# [Source data]
*** Block opens ***

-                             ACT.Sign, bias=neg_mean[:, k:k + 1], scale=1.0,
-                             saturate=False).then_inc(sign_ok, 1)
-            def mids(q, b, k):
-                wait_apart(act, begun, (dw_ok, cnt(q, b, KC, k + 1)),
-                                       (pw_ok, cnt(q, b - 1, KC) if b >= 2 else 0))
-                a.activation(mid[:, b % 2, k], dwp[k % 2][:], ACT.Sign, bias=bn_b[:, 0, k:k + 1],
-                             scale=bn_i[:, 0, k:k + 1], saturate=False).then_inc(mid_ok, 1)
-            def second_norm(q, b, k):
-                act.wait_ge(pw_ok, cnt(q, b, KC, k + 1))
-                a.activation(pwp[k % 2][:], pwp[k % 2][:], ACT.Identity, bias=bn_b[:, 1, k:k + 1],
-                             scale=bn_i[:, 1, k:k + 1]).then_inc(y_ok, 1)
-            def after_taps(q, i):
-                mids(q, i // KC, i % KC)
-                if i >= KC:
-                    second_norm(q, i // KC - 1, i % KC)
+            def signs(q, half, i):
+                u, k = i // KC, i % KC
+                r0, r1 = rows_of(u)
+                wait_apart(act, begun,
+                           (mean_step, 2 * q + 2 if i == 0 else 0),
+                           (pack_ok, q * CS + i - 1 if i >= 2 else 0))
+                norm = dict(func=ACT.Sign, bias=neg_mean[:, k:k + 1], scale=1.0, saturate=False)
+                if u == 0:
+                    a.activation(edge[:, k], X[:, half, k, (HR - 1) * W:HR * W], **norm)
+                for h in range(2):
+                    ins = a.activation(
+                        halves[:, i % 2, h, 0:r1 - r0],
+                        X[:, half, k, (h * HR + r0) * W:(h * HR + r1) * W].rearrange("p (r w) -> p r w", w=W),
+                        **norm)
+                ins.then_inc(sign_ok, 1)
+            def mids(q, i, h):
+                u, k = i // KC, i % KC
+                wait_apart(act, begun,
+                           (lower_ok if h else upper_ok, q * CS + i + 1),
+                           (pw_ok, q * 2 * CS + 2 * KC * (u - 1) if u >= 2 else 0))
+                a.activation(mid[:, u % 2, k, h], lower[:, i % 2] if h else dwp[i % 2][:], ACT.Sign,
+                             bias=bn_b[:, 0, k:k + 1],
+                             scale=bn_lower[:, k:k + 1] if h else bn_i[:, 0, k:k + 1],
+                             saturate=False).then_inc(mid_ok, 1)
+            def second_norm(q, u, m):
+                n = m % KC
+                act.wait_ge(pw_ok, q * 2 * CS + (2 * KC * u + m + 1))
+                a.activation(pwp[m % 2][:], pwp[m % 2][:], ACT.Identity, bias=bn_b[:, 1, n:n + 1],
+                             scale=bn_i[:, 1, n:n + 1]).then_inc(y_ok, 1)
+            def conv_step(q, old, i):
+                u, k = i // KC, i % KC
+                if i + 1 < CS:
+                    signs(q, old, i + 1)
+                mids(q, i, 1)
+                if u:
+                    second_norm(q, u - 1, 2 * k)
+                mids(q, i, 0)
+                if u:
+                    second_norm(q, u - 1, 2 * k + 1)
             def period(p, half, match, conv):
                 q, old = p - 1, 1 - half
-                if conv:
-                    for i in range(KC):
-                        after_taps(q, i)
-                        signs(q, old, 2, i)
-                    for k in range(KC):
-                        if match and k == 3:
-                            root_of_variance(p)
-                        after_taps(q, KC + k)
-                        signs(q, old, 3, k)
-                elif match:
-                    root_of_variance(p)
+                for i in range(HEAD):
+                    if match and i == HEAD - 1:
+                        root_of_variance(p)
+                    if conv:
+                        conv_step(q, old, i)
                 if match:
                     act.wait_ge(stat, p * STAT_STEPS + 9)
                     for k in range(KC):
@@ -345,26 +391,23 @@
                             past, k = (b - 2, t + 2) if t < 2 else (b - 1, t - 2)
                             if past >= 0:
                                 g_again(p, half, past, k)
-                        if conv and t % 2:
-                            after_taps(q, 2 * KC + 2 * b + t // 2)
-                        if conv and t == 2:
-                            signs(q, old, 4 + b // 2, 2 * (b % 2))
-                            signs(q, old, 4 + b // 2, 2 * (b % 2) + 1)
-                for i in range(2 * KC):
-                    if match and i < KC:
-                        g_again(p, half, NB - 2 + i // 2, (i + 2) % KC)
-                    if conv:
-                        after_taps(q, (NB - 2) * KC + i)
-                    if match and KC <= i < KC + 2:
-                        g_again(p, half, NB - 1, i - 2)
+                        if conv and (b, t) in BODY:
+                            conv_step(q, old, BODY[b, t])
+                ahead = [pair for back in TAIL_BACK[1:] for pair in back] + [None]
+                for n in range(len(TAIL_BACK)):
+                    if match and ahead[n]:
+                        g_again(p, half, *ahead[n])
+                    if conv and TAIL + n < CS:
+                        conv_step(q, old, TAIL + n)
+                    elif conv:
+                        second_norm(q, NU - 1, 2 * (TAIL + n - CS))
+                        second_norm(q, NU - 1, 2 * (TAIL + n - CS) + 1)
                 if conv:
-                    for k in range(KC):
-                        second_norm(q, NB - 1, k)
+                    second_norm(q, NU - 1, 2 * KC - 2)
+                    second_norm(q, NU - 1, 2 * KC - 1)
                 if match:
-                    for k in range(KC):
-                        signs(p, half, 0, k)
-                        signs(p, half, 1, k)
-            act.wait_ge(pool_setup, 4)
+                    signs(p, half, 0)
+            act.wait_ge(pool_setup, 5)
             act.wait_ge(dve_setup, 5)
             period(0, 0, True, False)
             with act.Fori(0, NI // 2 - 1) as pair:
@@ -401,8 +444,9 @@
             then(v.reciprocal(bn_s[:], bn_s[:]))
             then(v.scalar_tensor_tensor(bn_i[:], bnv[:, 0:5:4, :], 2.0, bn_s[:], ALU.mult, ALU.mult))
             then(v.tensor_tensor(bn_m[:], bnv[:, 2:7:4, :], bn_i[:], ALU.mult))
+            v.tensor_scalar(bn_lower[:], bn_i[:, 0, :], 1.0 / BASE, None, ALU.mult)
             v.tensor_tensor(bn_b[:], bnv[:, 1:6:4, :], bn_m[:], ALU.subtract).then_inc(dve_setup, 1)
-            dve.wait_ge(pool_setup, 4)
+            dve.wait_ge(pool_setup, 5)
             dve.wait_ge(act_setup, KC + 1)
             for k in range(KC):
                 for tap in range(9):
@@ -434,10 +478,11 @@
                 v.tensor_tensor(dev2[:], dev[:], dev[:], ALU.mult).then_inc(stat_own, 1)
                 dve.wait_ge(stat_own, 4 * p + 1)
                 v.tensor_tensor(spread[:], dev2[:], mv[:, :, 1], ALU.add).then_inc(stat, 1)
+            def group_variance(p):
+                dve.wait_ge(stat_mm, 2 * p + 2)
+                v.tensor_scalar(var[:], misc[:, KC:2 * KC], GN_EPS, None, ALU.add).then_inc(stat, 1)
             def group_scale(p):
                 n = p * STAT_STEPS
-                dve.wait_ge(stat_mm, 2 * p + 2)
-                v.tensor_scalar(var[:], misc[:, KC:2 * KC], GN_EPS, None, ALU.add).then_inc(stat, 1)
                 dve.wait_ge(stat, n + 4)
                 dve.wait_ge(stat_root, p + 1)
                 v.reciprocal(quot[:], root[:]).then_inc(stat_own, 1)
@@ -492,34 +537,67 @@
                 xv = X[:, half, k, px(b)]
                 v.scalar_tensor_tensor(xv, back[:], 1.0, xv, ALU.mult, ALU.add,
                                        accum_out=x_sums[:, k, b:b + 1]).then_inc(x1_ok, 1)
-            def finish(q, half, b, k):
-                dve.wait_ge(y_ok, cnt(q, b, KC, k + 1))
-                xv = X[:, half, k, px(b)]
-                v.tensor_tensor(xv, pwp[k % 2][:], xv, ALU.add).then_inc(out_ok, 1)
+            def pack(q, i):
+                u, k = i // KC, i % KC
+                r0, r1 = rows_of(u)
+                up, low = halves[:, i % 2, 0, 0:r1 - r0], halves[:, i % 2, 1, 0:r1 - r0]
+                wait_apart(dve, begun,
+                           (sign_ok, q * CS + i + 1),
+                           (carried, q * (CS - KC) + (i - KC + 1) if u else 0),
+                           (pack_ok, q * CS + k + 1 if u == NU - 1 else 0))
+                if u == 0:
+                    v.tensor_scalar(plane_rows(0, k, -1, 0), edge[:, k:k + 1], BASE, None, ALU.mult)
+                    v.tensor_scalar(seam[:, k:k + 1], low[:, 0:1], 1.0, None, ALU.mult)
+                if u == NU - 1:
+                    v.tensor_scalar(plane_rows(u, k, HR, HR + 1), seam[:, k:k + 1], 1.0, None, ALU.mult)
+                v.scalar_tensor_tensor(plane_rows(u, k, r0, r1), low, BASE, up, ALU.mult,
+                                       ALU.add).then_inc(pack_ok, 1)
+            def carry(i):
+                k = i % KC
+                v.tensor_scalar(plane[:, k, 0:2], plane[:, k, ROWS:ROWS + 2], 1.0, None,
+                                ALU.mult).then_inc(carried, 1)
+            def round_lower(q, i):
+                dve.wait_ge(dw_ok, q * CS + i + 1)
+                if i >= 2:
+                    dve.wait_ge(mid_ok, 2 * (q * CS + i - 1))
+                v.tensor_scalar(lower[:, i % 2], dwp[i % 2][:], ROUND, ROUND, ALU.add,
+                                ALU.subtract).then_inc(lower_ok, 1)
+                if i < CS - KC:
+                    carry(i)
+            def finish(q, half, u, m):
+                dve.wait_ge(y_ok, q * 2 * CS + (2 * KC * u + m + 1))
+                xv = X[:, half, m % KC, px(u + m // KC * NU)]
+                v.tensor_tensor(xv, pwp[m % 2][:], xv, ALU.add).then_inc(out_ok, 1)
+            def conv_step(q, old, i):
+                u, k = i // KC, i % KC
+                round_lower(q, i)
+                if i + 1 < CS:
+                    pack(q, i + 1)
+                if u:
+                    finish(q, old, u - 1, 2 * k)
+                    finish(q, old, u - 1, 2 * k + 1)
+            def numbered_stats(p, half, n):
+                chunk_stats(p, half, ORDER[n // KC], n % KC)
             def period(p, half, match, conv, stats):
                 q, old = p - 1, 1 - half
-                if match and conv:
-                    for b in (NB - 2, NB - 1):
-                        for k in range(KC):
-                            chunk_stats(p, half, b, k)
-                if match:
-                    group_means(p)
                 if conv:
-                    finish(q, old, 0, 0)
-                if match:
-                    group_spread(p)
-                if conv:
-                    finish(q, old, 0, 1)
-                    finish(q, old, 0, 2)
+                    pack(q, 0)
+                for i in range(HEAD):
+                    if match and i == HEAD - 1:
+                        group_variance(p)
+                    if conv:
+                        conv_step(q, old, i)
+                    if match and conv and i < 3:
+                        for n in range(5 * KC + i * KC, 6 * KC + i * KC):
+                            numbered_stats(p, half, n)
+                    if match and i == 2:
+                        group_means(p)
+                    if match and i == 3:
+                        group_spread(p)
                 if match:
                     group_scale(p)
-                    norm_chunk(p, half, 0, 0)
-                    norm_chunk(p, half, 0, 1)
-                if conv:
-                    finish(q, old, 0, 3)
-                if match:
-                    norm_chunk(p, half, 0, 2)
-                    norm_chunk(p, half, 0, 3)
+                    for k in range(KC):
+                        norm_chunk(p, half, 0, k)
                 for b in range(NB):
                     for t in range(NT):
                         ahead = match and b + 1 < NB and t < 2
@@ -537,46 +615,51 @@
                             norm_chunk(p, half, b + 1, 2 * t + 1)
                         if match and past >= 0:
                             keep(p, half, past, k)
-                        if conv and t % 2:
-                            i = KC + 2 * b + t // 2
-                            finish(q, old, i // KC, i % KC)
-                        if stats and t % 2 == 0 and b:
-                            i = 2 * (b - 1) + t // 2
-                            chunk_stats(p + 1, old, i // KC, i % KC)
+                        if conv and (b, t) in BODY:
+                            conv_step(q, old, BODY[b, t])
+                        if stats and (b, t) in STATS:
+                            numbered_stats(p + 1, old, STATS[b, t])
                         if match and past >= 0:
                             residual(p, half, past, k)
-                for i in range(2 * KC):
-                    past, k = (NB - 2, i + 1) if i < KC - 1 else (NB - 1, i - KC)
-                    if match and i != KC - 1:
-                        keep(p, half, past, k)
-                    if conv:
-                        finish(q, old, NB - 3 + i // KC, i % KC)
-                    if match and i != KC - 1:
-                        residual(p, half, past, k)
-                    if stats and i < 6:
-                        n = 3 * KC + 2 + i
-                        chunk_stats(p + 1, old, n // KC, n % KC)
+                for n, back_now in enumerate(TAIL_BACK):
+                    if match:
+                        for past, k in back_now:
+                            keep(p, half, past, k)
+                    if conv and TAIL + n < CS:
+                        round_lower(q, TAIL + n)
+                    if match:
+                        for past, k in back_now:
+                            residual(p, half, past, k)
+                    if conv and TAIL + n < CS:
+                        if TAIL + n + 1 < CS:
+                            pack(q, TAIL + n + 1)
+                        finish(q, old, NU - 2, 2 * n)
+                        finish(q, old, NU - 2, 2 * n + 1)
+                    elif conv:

*** Block closes ***
*** Block opens ***

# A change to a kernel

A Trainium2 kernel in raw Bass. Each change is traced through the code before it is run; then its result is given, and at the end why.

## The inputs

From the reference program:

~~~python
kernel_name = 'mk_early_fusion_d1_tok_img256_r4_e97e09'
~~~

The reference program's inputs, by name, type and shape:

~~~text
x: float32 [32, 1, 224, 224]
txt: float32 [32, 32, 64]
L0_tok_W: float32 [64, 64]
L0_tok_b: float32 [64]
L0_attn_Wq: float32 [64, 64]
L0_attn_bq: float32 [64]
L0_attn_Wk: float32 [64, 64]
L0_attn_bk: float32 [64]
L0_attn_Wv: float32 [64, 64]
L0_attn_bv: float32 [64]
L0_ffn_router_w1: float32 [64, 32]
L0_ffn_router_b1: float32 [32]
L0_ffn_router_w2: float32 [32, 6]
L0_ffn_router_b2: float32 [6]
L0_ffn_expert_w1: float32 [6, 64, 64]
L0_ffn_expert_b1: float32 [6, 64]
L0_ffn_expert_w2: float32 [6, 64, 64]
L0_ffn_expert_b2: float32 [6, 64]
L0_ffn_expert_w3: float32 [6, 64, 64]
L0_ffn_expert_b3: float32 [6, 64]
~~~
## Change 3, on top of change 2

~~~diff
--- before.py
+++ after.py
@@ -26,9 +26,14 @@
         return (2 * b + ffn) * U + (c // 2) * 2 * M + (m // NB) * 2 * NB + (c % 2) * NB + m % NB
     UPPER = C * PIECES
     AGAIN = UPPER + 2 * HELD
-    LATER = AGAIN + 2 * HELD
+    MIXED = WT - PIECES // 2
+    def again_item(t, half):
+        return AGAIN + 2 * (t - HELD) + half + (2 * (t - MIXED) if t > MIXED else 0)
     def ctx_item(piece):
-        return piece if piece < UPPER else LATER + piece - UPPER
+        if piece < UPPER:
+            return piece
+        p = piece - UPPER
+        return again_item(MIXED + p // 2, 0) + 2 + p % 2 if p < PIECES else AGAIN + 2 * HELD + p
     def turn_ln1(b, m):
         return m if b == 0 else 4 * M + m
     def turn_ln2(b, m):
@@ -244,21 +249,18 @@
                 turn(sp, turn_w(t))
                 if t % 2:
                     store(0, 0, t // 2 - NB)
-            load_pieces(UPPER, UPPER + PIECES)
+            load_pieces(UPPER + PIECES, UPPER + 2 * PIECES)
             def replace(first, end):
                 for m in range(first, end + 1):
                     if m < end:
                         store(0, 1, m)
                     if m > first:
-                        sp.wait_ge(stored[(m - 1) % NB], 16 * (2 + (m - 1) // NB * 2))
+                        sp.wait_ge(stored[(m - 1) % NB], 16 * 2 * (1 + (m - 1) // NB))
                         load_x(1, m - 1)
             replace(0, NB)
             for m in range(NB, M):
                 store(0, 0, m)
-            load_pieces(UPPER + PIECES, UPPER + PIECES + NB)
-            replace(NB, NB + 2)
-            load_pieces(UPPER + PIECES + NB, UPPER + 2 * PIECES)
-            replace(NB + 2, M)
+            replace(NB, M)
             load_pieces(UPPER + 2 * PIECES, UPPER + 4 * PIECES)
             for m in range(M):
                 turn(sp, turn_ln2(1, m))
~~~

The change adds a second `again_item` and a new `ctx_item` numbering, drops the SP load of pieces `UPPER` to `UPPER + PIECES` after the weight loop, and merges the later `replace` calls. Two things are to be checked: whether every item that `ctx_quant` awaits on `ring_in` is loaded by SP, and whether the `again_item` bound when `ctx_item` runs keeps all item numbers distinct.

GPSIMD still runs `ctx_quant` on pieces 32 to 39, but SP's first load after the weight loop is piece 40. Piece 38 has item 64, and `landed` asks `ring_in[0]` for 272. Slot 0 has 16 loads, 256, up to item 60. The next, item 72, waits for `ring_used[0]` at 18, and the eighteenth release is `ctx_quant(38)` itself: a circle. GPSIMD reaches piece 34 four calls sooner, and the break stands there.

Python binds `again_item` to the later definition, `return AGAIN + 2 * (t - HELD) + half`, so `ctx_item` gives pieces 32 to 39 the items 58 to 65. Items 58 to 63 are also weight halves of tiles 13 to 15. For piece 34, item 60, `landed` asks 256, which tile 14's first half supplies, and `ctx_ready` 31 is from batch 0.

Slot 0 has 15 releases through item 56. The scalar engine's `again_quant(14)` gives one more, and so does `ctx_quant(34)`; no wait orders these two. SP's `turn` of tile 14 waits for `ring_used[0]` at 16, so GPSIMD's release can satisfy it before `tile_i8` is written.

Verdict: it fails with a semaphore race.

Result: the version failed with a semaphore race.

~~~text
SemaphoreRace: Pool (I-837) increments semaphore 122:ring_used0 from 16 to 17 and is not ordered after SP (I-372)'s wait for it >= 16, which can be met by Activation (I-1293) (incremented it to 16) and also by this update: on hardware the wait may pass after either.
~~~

*** Block closes ***

# [Task item]
Which lines in the records contain the word "saturate"? Copy each one.

# [Expected answer]
-                             saturate=False).then_inc(sign_ok, 1)
-                             scale=bn_i[:, 0, k:k + 1], saturate=False).then_inc(mid_ok, 1)
+                norm = dict(func=ACT.Sign, bias=neg_mean[:, k:k + 1], scale=1.0, saturate=False)
+                             saturate=False).then_inc(mid_ok, 1)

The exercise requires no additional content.